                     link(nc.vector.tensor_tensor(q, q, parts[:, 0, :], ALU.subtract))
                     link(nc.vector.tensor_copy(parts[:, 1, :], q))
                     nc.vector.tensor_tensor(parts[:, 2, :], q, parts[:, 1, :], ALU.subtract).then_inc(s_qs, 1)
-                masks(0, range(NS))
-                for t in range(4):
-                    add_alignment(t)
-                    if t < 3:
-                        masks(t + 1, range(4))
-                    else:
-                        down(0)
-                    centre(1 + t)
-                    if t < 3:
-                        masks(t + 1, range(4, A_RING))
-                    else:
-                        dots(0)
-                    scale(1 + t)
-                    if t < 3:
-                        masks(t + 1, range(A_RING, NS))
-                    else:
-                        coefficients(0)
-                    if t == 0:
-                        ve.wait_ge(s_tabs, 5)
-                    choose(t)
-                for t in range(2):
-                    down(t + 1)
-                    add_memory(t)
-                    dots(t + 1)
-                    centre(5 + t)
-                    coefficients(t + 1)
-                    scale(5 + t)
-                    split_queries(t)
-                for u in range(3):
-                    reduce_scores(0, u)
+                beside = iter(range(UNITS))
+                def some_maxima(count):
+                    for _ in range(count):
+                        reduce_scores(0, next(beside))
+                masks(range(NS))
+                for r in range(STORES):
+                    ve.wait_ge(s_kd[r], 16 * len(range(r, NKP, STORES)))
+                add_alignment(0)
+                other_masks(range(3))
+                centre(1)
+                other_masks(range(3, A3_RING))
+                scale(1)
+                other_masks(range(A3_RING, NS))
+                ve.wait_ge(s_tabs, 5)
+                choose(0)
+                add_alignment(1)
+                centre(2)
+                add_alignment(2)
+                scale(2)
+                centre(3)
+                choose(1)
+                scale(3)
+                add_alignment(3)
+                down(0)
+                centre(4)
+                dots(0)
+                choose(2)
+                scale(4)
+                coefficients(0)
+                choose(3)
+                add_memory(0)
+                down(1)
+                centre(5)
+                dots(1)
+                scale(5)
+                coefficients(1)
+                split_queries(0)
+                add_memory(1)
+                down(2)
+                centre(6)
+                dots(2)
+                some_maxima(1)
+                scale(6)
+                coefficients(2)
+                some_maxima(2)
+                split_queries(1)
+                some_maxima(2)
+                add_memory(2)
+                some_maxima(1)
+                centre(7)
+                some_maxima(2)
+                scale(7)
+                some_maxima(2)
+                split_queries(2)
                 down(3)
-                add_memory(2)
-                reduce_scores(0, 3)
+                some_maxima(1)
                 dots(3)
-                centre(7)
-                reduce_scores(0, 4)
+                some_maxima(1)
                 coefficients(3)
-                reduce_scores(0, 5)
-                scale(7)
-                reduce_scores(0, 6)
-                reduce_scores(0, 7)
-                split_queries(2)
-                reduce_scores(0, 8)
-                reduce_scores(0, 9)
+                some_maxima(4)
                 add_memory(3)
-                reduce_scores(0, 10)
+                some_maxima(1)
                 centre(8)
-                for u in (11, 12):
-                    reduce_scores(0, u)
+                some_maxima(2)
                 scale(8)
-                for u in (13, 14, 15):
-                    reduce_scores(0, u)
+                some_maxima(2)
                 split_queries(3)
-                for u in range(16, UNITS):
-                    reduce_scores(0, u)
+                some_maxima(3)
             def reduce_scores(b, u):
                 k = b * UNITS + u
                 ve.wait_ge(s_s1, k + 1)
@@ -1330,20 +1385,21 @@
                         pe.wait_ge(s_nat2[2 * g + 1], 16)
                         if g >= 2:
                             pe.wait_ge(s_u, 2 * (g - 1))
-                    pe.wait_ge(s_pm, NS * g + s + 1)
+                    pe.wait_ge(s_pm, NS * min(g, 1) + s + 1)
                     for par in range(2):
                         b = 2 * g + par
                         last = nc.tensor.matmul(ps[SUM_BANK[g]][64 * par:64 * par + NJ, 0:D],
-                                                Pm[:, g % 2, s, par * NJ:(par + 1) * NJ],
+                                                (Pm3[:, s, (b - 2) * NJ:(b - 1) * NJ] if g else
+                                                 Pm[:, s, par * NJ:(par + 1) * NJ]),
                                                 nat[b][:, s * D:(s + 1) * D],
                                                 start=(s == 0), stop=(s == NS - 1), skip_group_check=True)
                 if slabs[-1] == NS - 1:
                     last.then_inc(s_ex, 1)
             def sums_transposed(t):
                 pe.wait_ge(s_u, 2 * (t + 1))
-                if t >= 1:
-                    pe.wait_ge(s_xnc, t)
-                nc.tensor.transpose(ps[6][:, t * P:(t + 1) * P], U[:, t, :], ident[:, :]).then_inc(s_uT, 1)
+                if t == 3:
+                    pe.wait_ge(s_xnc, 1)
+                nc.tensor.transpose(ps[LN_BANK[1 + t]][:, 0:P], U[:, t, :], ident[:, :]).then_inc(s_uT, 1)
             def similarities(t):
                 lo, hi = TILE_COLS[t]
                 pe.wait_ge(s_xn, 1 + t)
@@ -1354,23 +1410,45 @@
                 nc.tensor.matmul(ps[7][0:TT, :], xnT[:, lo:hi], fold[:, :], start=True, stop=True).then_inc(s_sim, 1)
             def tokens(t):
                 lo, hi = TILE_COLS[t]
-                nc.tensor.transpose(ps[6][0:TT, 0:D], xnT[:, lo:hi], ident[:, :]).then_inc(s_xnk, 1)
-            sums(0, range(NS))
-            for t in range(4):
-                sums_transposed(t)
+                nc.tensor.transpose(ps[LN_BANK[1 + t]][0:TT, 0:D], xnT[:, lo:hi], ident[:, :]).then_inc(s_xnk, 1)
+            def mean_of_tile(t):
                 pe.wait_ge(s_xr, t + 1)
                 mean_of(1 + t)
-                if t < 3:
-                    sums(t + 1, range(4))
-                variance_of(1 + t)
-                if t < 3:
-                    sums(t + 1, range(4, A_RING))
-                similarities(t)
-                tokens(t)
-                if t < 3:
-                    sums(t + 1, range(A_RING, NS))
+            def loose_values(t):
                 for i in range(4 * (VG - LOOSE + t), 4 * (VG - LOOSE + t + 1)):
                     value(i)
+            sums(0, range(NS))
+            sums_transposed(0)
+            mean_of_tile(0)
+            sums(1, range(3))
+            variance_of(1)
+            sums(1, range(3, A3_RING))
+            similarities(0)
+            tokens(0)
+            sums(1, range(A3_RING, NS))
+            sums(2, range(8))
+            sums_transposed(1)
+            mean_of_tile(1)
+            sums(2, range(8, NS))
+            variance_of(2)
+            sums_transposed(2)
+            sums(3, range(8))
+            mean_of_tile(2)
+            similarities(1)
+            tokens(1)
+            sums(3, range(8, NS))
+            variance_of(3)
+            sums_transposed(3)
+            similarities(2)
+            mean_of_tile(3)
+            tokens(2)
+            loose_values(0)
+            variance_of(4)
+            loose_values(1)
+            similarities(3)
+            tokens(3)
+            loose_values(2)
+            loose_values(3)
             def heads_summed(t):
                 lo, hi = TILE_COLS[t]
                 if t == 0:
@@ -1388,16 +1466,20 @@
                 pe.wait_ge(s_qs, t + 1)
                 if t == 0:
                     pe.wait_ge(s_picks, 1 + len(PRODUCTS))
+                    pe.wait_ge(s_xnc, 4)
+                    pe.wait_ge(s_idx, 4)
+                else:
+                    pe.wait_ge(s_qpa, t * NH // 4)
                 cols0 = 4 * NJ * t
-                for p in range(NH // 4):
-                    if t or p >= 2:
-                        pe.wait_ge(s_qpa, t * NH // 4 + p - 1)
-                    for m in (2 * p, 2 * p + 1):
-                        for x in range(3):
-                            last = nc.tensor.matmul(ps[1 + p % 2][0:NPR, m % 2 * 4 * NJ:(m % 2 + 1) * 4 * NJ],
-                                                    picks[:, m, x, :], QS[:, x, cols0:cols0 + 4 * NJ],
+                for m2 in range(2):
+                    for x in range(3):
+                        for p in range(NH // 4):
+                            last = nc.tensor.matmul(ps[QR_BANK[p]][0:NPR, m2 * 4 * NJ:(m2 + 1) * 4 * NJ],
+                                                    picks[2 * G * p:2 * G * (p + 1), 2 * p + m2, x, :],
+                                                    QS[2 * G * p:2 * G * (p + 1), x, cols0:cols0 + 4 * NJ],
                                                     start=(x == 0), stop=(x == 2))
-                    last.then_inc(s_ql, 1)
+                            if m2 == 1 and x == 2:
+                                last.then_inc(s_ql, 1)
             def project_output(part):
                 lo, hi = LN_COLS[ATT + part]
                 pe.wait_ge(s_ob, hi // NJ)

++++++++++++++++++++

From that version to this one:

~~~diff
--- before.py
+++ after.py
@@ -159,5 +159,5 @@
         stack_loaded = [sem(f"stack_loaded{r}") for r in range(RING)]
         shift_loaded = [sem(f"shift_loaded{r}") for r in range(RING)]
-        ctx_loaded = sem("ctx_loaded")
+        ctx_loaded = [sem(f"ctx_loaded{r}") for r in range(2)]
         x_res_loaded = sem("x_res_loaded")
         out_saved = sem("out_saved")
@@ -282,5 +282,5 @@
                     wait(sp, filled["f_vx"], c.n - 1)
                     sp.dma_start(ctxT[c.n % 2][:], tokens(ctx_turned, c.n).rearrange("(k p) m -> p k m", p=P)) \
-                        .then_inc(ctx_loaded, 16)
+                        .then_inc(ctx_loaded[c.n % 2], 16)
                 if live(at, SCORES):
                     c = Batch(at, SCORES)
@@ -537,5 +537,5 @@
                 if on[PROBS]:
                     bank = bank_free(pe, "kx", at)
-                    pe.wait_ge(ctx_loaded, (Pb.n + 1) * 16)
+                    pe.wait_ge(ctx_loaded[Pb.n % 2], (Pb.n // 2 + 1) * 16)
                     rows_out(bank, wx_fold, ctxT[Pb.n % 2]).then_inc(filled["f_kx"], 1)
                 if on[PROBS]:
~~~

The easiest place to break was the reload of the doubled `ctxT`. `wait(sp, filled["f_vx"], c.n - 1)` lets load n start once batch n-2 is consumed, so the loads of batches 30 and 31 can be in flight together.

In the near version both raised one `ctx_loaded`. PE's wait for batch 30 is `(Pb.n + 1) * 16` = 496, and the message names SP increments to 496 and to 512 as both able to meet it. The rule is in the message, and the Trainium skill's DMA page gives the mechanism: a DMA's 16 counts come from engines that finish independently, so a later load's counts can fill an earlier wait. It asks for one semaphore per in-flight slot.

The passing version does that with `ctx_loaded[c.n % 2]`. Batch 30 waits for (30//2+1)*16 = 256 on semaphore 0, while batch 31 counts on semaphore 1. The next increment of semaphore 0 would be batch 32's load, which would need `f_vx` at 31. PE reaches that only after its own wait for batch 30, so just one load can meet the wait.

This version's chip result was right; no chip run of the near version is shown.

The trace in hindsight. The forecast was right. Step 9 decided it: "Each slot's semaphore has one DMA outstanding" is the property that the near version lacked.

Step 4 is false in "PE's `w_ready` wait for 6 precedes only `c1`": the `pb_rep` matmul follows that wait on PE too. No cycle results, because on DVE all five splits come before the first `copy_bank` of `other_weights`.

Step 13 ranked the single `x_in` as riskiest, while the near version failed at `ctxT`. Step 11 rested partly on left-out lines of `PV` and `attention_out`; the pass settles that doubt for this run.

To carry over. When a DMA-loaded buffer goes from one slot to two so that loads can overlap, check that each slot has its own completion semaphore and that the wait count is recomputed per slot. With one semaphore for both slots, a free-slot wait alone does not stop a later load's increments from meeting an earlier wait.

++++++++++++++++++++

**DIRECTIONS:**
When the string "subtract" occurs in a line of the material, that line belongs in the answer.

**WRITTEN SOLUTION:**
                     link(nc.vector.tensor_tensor(q, q, parts[:, 0, :], ALU.subtract))
                     nc.vector.tensor_tensor(parts[:, 2, :], q, parts[:, 1, :], ALU.subtract).then_inc(s_qs, 1)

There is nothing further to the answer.